Bill: About four years into our company, we would get requests from people to do audio tracks for television commercials. We would simply supply a thirty-second radio commercial, and they would edit that to whatever music videos they had to do an "MTV version" of the spots we were doing. That was fine until I started seeing some of those commercials. I thought that some of them were rather cheesy, and I was not necessarily interested in even having my voice on them. I thought they were a quality statement that we shouldn't be making.

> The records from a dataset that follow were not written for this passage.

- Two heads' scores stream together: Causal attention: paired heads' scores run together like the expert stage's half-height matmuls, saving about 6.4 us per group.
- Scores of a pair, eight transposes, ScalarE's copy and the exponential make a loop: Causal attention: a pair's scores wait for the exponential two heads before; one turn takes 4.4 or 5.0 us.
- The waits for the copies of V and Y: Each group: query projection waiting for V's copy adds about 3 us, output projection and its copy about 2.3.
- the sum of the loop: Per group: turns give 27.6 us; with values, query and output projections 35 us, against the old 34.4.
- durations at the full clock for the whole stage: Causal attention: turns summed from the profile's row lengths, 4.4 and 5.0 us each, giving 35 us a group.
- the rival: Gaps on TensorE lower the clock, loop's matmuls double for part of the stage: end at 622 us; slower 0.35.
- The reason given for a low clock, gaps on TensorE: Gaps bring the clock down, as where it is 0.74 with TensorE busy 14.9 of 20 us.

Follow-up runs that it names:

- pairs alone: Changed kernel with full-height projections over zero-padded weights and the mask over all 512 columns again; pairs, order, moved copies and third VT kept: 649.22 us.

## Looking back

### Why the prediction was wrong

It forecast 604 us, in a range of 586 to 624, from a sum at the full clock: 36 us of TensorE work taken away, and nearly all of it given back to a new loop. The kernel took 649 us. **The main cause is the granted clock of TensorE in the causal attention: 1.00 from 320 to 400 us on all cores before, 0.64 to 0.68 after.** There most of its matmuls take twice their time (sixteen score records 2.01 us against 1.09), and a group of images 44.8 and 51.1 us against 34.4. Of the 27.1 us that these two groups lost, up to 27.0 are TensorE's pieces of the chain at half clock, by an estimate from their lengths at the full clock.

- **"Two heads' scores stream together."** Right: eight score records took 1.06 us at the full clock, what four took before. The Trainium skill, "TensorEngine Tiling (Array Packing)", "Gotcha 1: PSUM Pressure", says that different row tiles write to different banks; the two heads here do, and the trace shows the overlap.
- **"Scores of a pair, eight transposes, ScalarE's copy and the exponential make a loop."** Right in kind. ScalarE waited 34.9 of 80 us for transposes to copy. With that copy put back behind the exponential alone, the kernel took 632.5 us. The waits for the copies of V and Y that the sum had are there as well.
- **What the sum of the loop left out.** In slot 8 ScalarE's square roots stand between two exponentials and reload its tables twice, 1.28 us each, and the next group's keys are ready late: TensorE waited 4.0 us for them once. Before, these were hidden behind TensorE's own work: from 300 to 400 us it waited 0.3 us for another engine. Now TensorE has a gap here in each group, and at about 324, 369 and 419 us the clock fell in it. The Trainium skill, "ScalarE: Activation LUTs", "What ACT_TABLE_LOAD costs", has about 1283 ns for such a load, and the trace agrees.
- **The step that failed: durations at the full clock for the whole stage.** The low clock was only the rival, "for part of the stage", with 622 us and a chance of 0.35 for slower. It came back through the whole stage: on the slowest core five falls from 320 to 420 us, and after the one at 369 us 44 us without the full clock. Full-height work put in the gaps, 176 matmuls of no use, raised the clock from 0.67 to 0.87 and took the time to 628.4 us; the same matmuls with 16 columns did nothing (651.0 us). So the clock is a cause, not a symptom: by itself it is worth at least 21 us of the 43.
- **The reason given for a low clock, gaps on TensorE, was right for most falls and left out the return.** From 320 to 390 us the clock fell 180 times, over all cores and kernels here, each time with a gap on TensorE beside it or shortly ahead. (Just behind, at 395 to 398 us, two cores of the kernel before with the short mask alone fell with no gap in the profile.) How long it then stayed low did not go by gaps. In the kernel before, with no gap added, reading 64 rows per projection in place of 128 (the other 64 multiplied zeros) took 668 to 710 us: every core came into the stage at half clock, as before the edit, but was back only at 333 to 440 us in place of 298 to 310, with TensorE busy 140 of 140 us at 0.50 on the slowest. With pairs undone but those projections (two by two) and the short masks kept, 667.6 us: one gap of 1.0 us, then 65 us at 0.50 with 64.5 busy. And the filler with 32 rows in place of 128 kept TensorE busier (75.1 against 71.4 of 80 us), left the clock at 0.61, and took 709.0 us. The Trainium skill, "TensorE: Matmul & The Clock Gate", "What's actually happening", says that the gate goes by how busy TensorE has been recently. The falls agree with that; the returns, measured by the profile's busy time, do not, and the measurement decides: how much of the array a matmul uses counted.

I believe that radio production men, or at least the better ones, think visually anyway. When I got into radio, I got into it because of the theatre of the mind. I'm old enough to remember the Lone Ranger and programs of that type where you painted your own mental pictures. Early music radio had a lot of exotic kinds of promos that allowed you to be very visual. Thinking that way anyway, it was very easy to transfer this into "well, all you have to do now is paint that picture realistically." So, we finally put in our own edit suite, and that mushroomed and put us into overdrive. Now we have a rather large film and video commitment. The only difference is that the dollars are incredibly different and the technology is extremely costly. Our investment in video equipment alone is literally in the millions. Today, I couldn't go into video work, but doing it a piece at a time like I did, we were able to grow into it.

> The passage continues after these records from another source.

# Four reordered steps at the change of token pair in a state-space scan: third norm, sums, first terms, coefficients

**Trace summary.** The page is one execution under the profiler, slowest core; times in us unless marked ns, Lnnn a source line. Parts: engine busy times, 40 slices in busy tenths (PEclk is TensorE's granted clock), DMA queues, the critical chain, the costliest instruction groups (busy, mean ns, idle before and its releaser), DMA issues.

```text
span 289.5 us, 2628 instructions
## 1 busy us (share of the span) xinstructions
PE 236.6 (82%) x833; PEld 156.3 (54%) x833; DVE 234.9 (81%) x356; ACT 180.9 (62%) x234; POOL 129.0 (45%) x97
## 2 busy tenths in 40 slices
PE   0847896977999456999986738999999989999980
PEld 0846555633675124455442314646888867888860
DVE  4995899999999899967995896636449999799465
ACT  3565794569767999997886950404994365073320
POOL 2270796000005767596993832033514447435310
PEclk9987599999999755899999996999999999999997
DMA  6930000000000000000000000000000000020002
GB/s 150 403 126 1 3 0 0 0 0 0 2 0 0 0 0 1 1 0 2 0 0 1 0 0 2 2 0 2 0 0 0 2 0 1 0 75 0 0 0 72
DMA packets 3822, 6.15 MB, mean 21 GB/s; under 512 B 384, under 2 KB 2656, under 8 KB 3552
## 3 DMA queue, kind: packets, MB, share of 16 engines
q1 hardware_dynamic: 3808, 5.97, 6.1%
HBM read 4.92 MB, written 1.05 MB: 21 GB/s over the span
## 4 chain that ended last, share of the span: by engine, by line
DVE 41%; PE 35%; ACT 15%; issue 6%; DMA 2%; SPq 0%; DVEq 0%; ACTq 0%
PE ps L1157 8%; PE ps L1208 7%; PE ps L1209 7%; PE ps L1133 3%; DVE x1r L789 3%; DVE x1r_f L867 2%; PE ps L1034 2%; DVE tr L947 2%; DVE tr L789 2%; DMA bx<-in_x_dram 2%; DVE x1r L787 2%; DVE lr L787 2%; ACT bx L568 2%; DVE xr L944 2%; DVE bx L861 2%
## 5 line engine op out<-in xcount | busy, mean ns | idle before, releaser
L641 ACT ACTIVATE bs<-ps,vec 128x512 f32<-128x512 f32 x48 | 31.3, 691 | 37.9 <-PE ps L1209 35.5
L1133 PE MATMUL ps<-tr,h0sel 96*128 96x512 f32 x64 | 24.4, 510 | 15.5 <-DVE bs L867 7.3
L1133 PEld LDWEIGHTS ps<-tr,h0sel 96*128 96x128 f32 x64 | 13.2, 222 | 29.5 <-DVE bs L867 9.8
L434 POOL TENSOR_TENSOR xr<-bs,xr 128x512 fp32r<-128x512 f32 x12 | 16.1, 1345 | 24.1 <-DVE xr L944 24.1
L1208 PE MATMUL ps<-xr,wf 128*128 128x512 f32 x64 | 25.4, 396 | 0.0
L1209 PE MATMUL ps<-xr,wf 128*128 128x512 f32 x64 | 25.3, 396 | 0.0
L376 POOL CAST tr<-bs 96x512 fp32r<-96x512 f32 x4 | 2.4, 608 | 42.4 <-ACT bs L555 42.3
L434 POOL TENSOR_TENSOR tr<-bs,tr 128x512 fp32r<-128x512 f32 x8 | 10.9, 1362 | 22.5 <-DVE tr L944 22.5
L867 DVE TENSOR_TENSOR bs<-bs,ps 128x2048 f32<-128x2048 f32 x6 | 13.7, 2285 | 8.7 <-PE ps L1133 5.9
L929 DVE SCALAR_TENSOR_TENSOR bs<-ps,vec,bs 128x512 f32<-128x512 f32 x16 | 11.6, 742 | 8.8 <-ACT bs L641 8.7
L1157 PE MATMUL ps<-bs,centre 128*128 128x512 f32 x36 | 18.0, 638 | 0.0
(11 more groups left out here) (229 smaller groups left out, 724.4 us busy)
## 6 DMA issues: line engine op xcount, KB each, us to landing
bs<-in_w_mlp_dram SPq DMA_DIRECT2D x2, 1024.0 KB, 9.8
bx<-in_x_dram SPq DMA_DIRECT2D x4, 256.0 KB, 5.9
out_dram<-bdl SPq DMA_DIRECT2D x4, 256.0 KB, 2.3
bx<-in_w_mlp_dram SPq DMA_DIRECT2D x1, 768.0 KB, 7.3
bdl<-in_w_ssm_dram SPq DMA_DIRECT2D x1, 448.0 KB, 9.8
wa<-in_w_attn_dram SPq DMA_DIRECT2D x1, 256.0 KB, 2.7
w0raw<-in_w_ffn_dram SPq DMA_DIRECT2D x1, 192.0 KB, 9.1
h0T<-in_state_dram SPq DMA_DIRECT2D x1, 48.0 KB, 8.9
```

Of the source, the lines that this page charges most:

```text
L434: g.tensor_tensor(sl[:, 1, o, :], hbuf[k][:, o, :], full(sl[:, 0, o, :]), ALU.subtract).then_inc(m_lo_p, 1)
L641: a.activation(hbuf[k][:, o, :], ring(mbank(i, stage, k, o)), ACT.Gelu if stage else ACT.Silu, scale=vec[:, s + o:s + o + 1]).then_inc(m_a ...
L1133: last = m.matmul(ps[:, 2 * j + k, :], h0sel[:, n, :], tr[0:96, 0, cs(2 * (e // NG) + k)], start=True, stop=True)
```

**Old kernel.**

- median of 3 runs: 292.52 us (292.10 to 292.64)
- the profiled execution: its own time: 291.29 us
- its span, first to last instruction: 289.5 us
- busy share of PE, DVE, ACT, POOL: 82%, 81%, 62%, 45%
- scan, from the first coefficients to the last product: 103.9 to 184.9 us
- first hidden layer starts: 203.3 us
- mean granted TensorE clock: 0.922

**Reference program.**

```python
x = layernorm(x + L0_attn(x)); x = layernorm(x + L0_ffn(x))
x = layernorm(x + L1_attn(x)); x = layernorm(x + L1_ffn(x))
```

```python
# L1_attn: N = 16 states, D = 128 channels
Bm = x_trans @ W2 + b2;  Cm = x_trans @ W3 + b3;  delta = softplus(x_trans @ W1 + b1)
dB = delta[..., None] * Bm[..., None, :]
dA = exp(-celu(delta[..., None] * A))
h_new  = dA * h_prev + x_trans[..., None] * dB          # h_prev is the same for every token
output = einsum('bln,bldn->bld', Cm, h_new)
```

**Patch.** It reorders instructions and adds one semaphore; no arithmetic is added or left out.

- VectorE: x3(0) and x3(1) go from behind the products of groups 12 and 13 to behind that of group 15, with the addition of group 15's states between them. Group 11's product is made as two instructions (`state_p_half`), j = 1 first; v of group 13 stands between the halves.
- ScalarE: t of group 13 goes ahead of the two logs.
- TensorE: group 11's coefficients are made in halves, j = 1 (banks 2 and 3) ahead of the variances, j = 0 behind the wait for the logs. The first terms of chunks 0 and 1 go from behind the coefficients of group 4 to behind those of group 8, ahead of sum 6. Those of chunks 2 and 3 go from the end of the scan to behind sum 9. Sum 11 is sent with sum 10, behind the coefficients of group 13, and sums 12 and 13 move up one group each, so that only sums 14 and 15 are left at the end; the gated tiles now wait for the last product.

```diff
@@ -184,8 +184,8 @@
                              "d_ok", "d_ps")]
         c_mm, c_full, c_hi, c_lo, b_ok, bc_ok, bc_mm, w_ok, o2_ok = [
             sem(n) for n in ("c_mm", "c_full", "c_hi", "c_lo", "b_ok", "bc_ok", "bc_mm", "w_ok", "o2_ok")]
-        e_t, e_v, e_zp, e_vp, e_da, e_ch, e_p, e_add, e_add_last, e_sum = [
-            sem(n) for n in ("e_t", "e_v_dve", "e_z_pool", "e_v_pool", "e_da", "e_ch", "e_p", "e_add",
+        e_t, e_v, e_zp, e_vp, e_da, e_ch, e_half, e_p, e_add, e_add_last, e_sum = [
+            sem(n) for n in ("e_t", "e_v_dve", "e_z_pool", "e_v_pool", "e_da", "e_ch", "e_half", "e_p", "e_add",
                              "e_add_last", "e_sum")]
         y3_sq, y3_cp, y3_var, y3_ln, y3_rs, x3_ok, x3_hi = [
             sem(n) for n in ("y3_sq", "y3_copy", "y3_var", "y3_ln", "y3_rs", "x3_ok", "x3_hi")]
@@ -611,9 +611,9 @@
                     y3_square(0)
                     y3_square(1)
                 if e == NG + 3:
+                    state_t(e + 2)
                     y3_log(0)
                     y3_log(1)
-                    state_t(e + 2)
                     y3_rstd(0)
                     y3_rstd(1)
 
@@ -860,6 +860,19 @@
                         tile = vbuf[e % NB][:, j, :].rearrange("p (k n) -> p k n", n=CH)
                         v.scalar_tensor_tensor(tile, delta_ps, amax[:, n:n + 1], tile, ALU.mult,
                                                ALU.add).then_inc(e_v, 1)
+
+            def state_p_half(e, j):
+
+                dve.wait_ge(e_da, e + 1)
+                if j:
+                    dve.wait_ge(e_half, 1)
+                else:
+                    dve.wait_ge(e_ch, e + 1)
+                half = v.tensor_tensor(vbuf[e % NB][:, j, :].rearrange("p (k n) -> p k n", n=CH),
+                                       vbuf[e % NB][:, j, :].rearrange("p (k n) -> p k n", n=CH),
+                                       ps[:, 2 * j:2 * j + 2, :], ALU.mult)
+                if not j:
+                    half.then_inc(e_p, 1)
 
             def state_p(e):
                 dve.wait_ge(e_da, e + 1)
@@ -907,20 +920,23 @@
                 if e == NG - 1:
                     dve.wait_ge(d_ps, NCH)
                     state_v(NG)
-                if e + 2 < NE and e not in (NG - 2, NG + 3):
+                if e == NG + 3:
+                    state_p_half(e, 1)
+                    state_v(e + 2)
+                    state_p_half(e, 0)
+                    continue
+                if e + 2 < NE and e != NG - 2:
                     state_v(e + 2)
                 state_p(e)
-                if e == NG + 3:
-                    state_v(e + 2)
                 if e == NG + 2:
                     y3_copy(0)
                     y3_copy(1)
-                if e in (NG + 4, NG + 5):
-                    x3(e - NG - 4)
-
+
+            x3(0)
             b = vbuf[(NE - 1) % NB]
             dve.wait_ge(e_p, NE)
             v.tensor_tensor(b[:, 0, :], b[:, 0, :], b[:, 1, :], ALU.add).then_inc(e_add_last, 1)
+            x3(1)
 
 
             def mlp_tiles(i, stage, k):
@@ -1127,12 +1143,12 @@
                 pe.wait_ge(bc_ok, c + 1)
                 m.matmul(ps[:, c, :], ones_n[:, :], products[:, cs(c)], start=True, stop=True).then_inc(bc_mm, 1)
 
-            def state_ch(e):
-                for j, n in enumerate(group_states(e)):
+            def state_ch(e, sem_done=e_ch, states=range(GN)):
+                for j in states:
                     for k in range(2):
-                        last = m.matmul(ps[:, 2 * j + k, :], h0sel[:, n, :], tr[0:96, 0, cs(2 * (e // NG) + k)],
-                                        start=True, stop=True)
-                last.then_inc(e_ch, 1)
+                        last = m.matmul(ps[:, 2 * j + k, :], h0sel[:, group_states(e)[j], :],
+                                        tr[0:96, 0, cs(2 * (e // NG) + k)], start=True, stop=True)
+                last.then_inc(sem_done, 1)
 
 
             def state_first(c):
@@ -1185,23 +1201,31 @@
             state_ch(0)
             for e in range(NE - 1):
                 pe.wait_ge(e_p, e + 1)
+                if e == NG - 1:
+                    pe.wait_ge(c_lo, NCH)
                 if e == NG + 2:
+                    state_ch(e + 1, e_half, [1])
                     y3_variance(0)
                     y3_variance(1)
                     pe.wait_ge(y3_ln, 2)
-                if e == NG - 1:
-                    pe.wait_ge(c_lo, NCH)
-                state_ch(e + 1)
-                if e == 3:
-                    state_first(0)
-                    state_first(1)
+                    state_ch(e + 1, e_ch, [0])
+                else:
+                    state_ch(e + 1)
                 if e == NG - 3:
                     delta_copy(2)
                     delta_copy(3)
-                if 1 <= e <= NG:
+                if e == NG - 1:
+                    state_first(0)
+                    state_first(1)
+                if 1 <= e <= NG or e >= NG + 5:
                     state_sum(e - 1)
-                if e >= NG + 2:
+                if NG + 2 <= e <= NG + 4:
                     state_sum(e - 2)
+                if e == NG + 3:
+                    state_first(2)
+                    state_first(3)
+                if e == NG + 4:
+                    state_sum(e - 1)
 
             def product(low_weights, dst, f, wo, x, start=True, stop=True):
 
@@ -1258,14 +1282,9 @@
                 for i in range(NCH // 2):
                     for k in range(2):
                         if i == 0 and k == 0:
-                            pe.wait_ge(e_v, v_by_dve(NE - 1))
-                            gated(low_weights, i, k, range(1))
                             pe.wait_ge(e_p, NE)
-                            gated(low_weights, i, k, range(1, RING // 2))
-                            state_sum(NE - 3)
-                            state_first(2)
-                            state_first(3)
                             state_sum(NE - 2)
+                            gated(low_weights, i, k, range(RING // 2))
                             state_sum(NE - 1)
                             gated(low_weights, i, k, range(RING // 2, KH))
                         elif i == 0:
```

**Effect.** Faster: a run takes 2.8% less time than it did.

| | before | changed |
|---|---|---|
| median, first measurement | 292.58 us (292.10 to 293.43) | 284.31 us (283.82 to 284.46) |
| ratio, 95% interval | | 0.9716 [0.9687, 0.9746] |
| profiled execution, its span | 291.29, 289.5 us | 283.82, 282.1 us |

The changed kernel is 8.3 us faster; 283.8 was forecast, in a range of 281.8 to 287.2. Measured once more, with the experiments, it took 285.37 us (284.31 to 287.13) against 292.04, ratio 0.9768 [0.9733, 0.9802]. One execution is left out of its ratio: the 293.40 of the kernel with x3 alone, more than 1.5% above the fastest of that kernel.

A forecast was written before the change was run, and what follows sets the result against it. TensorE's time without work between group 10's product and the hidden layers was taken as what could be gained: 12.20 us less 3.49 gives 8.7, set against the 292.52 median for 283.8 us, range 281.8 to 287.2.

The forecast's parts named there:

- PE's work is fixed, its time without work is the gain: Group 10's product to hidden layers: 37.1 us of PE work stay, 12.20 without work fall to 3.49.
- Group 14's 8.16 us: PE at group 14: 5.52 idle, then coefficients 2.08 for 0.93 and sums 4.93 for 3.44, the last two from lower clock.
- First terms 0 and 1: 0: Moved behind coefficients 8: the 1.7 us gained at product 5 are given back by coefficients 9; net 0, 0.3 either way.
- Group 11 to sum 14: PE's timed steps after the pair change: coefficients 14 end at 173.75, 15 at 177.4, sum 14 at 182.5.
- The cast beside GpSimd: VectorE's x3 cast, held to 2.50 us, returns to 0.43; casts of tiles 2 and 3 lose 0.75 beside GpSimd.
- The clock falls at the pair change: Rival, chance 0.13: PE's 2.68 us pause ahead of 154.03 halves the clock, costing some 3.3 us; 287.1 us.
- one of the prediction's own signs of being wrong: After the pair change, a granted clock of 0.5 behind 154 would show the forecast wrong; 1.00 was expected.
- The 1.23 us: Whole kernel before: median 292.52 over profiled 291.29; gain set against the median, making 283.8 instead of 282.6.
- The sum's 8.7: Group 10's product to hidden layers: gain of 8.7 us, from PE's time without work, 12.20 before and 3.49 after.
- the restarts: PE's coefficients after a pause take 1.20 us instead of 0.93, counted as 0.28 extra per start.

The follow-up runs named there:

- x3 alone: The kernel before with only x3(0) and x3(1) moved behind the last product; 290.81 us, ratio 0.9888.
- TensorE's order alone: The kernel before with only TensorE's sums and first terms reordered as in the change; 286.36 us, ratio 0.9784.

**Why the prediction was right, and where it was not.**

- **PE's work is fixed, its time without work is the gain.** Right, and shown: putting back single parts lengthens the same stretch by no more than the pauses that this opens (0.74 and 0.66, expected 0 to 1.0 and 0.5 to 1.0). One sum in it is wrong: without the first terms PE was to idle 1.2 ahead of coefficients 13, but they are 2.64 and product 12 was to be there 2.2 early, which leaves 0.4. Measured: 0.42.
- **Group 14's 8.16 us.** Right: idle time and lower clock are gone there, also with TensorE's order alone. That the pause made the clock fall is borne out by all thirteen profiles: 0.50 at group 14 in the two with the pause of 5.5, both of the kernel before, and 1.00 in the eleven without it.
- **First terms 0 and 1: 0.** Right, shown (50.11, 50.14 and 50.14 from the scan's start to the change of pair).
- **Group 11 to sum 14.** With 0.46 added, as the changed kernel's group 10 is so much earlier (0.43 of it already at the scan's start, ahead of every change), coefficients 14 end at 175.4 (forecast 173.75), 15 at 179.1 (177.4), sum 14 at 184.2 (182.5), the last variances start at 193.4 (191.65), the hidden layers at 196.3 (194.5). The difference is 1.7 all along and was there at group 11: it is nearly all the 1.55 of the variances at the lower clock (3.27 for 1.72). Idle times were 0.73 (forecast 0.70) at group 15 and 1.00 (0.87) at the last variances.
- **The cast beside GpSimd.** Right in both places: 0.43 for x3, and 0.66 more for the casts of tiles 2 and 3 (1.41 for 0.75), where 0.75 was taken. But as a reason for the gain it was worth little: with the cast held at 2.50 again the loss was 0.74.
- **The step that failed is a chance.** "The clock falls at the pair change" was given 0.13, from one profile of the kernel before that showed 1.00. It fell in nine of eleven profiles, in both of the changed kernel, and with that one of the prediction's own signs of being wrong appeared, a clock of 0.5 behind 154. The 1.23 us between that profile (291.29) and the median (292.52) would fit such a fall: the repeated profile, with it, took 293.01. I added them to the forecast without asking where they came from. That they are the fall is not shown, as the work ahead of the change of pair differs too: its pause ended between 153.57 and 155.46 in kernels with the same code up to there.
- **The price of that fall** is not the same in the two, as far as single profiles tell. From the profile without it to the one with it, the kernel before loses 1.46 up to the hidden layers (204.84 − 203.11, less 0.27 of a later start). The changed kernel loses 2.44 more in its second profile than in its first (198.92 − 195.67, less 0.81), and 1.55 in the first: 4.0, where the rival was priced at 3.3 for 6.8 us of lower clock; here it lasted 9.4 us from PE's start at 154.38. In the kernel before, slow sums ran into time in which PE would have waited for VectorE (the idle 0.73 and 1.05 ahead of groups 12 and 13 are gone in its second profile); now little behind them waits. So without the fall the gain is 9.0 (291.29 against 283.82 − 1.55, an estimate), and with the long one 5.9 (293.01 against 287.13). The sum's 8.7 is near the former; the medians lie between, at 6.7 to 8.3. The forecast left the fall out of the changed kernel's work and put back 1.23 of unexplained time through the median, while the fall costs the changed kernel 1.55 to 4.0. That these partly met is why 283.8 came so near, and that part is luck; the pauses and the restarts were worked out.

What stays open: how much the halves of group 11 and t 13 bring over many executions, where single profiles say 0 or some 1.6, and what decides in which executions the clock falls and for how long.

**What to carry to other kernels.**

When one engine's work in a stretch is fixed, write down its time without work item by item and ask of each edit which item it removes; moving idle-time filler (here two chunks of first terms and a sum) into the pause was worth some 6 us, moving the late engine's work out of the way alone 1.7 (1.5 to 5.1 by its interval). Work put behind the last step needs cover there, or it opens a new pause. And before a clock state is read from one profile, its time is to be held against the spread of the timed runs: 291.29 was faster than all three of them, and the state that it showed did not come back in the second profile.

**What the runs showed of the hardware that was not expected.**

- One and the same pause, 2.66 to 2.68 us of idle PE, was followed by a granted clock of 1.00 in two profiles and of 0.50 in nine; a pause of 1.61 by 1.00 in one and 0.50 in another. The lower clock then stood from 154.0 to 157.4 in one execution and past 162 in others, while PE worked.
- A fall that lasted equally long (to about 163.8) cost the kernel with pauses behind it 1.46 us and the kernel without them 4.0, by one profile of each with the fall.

R.A.P.: Is the video work mostly concert related?
Bill: Primarily. It's music related. We do a lot of commercials for record companies and Broadway tours, and we do some music videos. So I'd say it's primarily music and entertainment related; however we also have our "legitimate" advertisers too. We do newspapers and banks and car dealers and grocery chains, both on the audio and video end.

Audio

  • The R.A.P. CD - July 2004

    Promos, imaging and commercials from Dave Foxx, Z100, New York, NY; Brian Whitaker, Saga Communications, Des Moines, IA; John Pallarino, Entercom,...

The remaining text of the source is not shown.